California’s Legislative Goals
The Legislative goals are clearly stated in the Bill Text, thus providing a roadmap for smart lawyers who will file the new lawsuits. California legislators found “noncompete clauses in employment contracts” so common in the United States, that one in five of all workers nationwide, approximately 30 million people, are currently subject to such void clauses. “Employers who pursue frivolous noncompete litigation has (sic) a chilling effect on employee mobility.” (Bill Text.)
Further, the Legislature found through empirical research that “the harm of noncompete clauses and other contract clauses involving restraint of trade to pursue one’s profession has been accelerating” in the last two decades and is “associated with suppressed wages and exacerbated racial and gender pay gaps, as well as reduced entrepreneurship, job growth, firm entry, and innovation.” (Id.)
The Nation Is Working Remotely
As of 2023, 12.7% of full-time employees work from home, while 28.2% work a hybrid model, illustrating the rapid normalization of remote work environments. More than 4.7 million people work remotely at least half the time in the United States, and 70% of the workforce is expected to work from home at least five days a month by 2025. Another 37% of Americans will be working from home full-time by 2025. (Multiple Google searches.) The Bureau of Labor Statistics found that 27% of the U.S. workforce worked remotely as of mid-2022, but some academic surveys say the figure is closer to 50%. (“How many Americans are really working remotely?” by Dylan Walsh, MIT Management Sloan School, 2023.) This is a significant pool of potential litigants from all over the country.
“[T]he market for talent has become national and remote work has grown,” thus forcing California employers to “increasingly face the challenge of employers outside of California attempting to prevent the hiring of former employees.” (Bill Text.)

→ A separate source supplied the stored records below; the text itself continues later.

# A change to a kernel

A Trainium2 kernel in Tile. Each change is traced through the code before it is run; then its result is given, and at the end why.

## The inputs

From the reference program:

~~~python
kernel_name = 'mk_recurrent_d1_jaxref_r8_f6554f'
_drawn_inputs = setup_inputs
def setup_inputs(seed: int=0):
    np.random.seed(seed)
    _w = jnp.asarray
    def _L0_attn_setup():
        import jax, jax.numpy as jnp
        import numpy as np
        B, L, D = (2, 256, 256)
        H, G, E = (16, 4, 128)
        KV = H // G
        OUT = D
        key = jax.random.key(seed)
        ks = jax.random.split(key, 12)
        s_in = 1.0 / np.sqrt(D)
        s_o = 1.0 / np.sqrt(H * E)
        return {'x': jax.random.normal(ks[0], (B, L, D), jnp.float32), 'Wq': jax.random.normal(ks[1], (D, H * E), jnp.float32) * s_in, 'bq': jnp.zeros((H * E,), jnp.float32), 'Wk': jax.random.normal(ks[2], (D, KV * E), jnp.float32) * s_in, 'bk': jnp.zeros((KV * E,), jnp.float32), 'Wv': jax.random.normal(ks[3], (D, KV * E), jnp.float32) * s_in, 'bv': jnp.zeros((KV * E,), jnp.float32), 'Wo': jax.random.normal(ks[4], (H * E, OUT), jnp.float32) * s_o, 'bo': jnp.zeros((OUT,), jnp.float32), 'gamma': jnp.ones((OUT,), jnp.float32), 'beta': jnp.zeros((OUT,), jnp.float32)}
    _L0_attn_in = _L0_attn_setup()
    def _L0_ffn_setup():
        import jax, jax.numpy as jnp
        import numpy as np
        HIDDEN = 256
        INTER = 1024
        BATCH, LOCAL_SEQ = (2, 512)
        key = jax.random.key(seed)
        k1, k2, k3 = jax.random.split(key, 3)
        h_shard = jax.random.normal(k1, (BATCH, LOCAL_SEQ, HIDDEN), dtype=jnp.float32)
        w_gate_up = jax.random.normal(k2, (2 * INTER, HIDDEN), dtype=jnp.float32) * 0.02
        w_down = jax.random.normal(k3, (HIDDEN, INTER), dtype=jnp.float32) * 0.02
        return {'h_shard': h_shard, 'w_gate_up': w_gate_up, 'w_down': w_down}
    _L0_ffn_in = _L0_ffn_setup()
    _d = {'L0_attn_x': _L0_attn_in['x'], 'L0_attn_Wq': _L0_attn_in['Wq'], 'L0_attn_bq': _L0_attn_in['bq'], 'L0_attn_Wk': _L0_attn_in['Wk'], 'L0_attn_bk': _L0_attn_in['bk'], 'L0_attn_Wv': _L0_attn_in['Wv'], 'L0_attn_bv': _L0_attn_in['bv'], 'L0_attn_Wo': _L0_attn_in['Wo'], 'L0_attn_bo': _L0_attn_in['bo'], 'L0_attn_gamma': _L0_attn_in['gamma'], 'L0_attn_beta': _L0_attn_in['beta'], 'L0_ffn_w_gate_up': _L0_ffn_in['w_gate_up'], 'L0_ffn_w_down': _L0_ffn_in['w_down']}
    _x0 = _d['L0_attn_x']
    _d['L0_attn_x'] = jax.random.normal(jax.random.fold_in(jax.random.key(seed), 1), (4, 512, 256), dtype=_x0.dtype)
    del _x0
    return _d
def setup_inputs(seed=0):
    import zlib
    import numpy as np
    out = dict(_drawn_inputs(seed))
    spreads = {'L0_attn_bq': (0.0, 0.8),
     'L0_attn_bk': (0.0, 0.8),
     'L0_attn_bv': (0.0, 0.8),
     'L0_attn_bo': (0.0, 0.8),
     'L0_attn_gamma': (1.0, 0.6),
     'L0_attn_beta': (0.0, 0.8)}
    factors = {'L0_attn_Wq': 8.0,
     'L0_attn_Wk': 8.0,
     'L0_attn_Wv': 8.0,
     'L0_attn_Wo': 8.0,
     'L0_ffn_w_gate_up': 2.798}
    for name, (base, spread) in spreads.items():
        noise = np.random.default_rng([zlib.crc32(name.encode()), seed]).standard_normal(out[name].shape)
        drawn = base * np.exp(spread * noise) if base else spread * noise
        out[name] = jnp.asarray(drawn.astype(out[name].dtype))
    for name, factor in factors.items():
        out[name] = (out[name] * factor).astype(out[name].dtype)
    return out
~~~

California has thus expressly declared that its “public policy against restraint of trade law trumps other state laws when an employee seeks employment in California, even if the employee had signed the contractual restraint while living outside of California and working for a non-California employer.” (Bill Text.) It is difficult to imagine that any other state could articulate an equally compelling interest in enforcing noncompete clauses signed in their states, when the real issue is the enforceability of those same clauses by employees seeking work from California employers.
What could be a more fundamental public policy than California’s right to seek highly qualified workers from a national pool to perform much needed services for California employers? Some observers believe that there is a national push to prohibit noncompete agreements and other restrictive covenants in employment agreements. California remains at the forefront of this push.
The impact of S.B. 699 will be felt most acutely by California’s tech giant employers, such as Apple, Cisco Systems, Intuit, Oracle, Uber and Hewlett Packard Enterprise. But start-ups will be impacted as well. The civil suit floodgates against noncompete agreements may open in 2024.